*** Opening LISTED ENTRIES ***

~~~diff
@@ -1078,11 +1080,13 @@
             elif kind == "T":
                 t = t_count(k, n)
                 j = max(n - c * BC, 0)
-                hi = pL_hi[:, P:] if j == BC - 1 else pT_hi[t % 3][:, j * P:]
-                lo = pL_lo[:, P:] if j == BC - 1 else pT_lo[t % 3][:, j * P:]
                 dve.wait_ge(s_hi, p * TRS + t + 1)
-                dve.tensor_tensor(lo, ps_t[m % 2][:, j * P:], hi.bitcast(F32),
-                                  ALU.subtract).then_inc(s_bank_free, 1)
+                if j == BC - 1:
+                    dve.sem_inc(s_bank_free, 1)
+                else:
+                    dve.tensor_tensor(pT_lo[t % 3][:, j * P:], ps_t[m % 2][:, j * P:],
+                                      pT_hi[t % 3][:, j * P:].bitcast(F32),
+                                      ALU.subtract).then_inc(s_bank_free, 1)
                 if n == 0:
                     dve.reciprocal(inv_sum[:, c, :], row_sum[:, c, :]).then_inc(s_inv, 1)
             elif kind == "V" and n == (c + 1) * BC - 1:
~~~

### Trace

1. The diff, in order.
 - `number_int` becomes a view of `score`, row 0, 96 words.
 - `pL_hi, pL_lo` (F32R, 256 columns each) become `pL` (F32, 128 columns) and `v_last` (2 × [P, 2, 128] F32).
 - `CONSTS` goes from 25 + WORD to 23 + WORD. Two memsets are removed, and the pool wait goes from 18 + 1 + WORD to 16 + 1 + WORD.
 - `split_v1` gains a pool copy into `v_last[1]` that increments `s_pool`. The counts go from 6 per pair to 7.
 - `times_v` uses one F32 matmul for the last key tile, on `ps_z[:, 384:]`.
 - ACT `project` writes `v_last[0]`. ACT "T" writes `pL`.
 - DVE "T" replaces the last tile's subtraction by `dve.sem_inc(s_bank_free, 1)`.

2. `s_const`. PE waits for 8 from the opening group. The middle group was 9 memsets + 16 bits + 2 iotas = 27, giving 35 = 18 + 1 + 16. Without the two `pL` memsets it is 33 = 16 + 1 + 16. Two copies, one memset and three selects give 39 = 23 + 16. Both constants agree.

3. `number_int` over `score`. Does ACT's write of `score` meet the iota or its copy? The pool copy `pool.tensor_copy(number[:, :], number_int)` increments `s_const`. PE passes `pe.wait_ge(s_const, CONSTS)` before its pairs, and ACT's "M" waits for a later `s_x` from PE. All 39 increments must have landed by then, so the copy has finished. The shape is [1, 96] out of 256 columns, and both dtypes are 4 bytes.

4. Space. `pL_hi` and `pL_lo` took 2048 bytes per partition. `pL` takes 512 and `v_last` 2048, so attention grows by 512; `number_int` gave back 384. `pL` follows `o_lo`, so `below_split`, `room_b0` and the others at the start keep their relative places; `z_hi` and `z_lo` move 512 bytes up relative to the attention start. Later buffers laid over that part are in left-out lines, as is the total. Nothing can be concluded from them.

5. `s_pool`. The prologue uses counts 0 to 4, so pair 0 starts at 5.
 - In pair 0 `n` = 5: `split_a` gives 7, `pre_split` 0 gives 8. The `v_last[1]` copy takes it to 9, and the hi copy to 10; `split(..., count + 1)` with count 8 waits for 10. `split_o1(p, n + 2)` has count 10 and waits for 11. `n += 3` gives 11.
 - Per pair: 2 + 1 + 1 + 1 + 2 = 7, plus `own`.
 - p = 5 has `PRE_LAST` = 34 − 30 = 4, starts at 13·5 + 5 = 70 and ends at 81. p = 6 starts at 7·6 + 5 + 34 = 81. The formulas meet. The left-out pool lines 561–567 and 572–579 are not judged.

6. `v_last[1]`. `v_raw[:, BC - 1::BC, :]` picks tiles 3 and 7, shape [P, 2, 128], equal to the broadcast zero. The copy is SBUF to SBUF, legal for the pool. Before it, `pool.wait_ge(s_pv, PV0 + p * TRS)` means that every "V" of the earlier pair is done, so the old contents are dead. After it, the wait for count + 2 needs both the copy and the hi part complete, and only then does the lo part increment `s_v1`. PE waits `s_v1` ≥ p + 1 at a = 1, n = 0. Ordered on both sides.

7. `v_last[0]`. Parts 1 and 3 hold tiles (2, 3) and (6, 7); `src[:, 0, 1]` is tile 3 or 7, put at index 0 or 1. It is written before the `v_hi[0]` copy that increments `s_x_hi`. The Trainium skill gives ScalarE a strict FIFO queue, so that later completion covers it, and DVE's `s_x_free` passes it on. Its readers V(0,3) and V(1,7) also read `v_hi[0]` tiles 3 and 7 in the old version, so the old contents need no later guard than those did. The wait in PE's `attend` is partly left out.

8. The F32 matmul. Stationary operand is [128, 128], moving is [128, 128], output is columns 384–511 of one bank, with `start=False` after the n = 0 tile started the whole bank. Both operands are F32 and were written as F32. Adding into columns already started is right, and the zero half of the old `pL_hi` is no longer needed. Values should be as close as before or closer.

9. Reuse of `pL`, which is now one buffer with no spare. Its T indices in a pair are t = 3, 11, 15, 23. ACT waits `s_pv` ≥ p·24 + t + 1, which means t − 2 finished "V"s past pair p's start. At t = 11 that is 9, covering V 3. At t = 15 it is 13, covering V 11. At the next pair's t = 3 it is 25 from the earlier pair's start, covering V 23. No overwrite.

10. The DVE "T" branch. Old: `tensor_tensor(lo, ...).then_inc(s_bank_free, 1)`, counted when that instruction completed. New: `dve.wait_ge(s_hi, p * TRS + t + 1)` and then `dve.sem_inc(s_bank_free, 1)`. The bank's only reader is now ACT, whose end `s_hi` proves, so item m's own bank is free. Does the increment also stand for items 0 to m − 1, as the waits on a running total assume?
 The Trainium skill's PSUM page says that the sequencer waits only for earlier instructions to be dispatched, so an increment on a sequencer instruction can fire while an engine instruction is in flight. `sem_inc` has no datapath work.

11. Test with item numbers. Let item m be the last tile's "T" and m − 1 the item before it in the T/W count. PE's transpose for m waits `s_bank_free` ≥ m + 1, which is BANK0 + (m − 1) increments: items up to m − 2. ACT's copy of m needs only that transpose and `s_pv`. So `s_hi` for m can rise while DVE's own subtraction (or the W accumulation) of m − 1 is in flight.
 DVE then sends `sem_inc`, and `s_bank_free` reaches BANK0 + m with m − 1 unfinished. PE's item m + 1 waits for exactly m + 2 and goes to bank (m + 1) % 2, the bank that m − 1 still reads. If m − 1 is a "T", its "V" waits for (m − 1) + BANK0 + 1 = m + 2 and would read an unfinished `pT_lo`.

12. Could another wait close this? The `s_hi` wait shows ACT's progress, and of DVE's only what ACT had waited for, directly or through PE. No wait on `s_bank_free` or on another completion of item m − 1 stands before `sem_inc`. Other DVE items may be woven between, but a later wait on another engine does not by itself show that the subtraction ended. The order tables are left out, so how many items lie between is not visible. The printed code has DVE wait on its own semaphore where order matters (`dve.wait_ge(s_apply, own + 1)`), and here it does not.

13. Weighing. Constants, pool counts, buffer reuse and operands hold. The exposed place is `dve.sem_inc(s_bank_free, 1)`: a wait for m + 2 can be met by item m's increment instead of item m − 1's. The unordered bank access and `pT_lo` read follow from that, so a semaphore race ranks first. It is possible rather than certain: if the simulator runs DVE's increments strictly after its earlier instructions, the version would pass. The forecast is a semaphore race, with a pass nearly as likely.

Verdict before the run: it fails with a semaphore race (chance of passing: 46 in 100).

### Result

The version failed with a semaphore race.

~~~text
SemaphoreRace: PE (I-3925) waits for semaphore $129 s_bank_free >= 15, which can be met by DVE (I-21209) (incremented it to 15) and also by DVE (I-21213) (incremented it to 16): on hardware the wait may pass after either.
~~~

*** Closing LISTED ENTRIES ***

Restate every record verbatim.

▶ **WRITTEN RESPONSE**:
~~~diff
@@ -1078,11 +1080,13 @@
             elif kind == "T":
                 t = t_count(k, n)
                 j = max(n - c * BC, 0)
-                hi = pL_hi[:, P:] if j == BC - 1 else pT_hi[t % 3][:, j * P:]
-                lo = pL_lo[:, P:] if j == BC - 1 else pT_lo[t % 3][:, j * P:]
                 dve.wait_ge(s_hi, p * TRS + t + 1)
-                dve.tensor_tensor(lo, ps_t[m % 2][:, j * P:], hi.bitcast(F32),
-                                  ALU.subtract).then_inc(s_bank_free, 1)
+                if j == BC - 1:
+                    dve.sem_inc(s_bank_free, 1)
+                else:
+                    dve.tensor_tensor(pT_lo[t % 3][:, j * P:], ps_t[m % 2][:, j * P:],
+                                      pT_hi[t % 3][:, j * P:].bitcast(F32),
+                                      ALU.subtract).then_inc(s_bank_free, 1)
                 if n == 0:
                     dve.reciprocal(inv_sum[:, c, :], row_sum[:, c, :]).then_inc(s_inv, 1)
             elif kind == "V" and n == (c + 1) * BC - 1:
~~~

### Trace

1. The diff, in order.
 - `number_int` becomes a view of `score`, row 0, 96 words.
 - `pL_hi, pL_lo` (F32R, 256 columns each) become `pL` (F32, 128 columns) and `v_last` (2 × [P, 2, 128] F32).
 - `CONSTS` goes from 25 + WORD to 23 + WORD. Two memsets are removed, and the pool wait goes from 18 + 1 + WORD to 16 + 1 + WORD.
 - `split_v1` gains a pool copy into `v_last[1]` that increments `s_pool`. The counts go from 6 per pair to 7.
 - `times_v` uses one F32 matmul for the last key tile, on `ps_z[:, 384:]`.
 - ACT `project` writes `v_last[0]`. ACT "T" writes `pL`.
 - DVE "T" replaces the last tile's subtraction by `dve.sem_inc(s_bank_free, 1)`.

2. `s_const`. PE waits for 8 from the opening group. The middle group was 9 memsets + 16 bits + 2 iotas = 27, giving 35 = 18 + 1 + 16. Without the two `pL` memsets it is 33 = 16 + 1 + 16. Two copies, one memset and three selects give 39 = 23 + 16. Both constants agree.

3. `number_int` over `score`. Does ACT's write of `score` meet the iota or its copy? The pool copy `pool.tensor_copy(number[:, :], number_int)` increments `s_const`. PE passes `pe.wait_ge(s_const, CONSTS)` before its pairs, and ACT's "M" waits for a later `s_x` from PE. All 39 increments must have landed by then, so the copy has finished. The shape is [1, 96] out of 256 columns, and both dtypes are 4 bytes.

4. Space. `pL_hi` and `pL_lo` took 2048 bytes per partition. `pL` takes 512 and `v_last` 2048, so attention grows by 512; `number_int` gave back 384. `pL` follows `o_lo`, so `below_split`, `room_b0` and the others at the start keep their relative places; `z_hi` and `z_lo` move 512 bytes up relative to the attention start. Later buffers laid over that part are in left-out lines, as is the total. Nothing can be concluded from them.

5. `s_pool`. The prologue uses counts 0 to 4, so pair 0 starts at 5.
 - In pair 0 `n` = 5: `split_a` gives 7, `pre_split` 0 gives 8. The `v_last[1]` copy takes it to 9, and the hi copy to 10; `split(..., count + 1)` with count 8 waits for 10. `split_o1(p, n + 2)` has count 10 and waits for 11. `n += 3` gives 11.
 - Per pair: 2 + 1 + 1 + 1 + 2 = 7, plus `own`.
 - p = 5 has `PRE_LAST` = 34 − 30 = 4, starts at 13·5 + 5 = 70 and ends at 81. p = 6 starts at 7·6 + 5 + 34 = 81. The formulas meet. The left-out pool lines 561–567 and 572–579 are not judged.

6. `v_last[1]`. `v_raw[:, BC - 1::BC, :]` picks tiles 3 and 7, shape [P, 2, 128], equal to the broadcast zero. The copy is SBUF to SBUF, legal for the pool. Before it, `pool.wait_ge(s_pv, PV0 + p * TRS)` means that every "V" of the earlier pair is done, so the old contents are dead. After it, the wait for count + 2 needs both the copy and the hi part complete, and only then does the lo part increment `s_v1`. PE waits `s_v1` ≥ p + 1 at a = 1, n = 0. Ordered on both sides.

7. `v_last[0]`. Parts 1 and 3 hold tiles (2, 3) and (6, 7); `src[:, 0, 1]` is tile 3 or 7, put at index 0 or 1. It is written before the `v_hi[0]` copy that increments `s_x_hi`. The Trainium skill gives ScalarE a strict FIFO queue, so that later completion covers it, and DVE's `s_x_free` passes it on. Its readers V(0,3) and V(1,7) also read `v_hi[0]` tiles 3 and 7 in the old version, so the old contents need no later guard than those did. The wait in PE's `attend` is partly left out.

8. The F32 matmul. Stationary operand is [128, 128], moving is [128, 128], output is columns 384–511 of one bank, with `start=False` after the n = 0 tile started the whole bank. Both operands are F32 and were written as F32. Adding into columns already started is right, and the zero half of the old `pL_hi` is no longer needed. Values should be as close as before or closer.

9. Reuse of `pL`, which is now one buffer with no spare. Its T indices in a pair are t = 3, 11, 15, 23. ACT waits `s_pv` ≥ p·24 + t + 1, which means t − 2 finished "V"s past pair p's start. At t = 11 that is 9, covering V 3. At t = 15 it is 13, covering V 11. At the next pair's t = 3 it is 25 from the earlier pair's start, covering V 23. No overwrite.

10. The DVE "T" branch. Old: `tensor_tensor(lo, ...).then_inc(s_bank_free, 1)`, counted when that instruction completed. New: `dve.wait_ge(s_hi, p * TRS + t + 1)` and then `dve.sem_inc(s_bank_free, 1)`. The bank's only reader is now ACT, whose end `s_hi` proves, so item m's own bank is free. Does the increment also stand for items 0 to m − 1, as the waits on a running total assume?
 The Trainium skill's PSUM page says that the sequencer waits only for earlier instructions to be dispatched, so an increment on a sequencer instruction can fire while an engine instruction is in flight. `sem_inc` has no datapath work.

11. Test with item numbers. Let item m be the last tile's "T" and m − 1 the item before it in the T/W count. PE's transpose for m waits `s_bank_free` ≥ m + 1, which is BANK0 + (m − 1) increments: items up to m − 2. ACT's copy of m needs only that transpose and `s_pv`. So `s_hi` for m can rise while DVE's own subtraction (or the W accumulation) of m − 1 is in flight.
 DVE then sends `sem_inc`, and `s_bank_free` reaches BANK0 + m with m − 1 unfinished. PE's item m + 1 waits for exactly m + 2 and goes to bank (m + 1) % 2, the bank that m − 1 still reads. If m − 1 is a "T", its "V" waits for (m − 1) + BANK0 + 1 = m + 2 and would read an unfinished `pT_lo`.

12. Could another wait close this? The `s_hi` wait shows ACT's progress, and of DVE's only what ACT had waited for, directly or through PE. No wait on `s_bank_free` or on another completion of item m − 1 stands before `sem_inc`. Other DVE items may be woven between, but a later wait on another engine does not by itself show that the subtraction ended. The order tables are left out, so how many items lie between is not visible. The printed code has DVE wait on its own semaphore where order matters (`dve.wait_ge(s_apply, own + 1)`), and here it does not.

13. Weighing. Constants, pool counts, buffer reuse and operands hold. The exposed place is `dve.sem_inc(s_bank_free, 1)`: a wait for m + 2 can be met by item m's increment instead of item m − 1's. The unordered bank access and `pT_lo` read follow from that, so a semaphore race ranks first. It is possible rather than certain: if the simulator runs DVE's increments strictly after its earlier instructions, the version would pass. The forecast is a semaphore race, with a pass nearly as likely.

Verdict before the run: it fails with a semaphore race (chance of passing: 46 in 100).

### Result

The version failed with a semaphore race.

~~~text
SemaphoreRace: PE (I-3925) waits for semaphore $129 s_bank_free >= 15, which can be met by DVE (I-21209) (incremented it to 15) and also by DVE (I-21213) (incremented it to 16): on hardware the wait may pass after either.
~~~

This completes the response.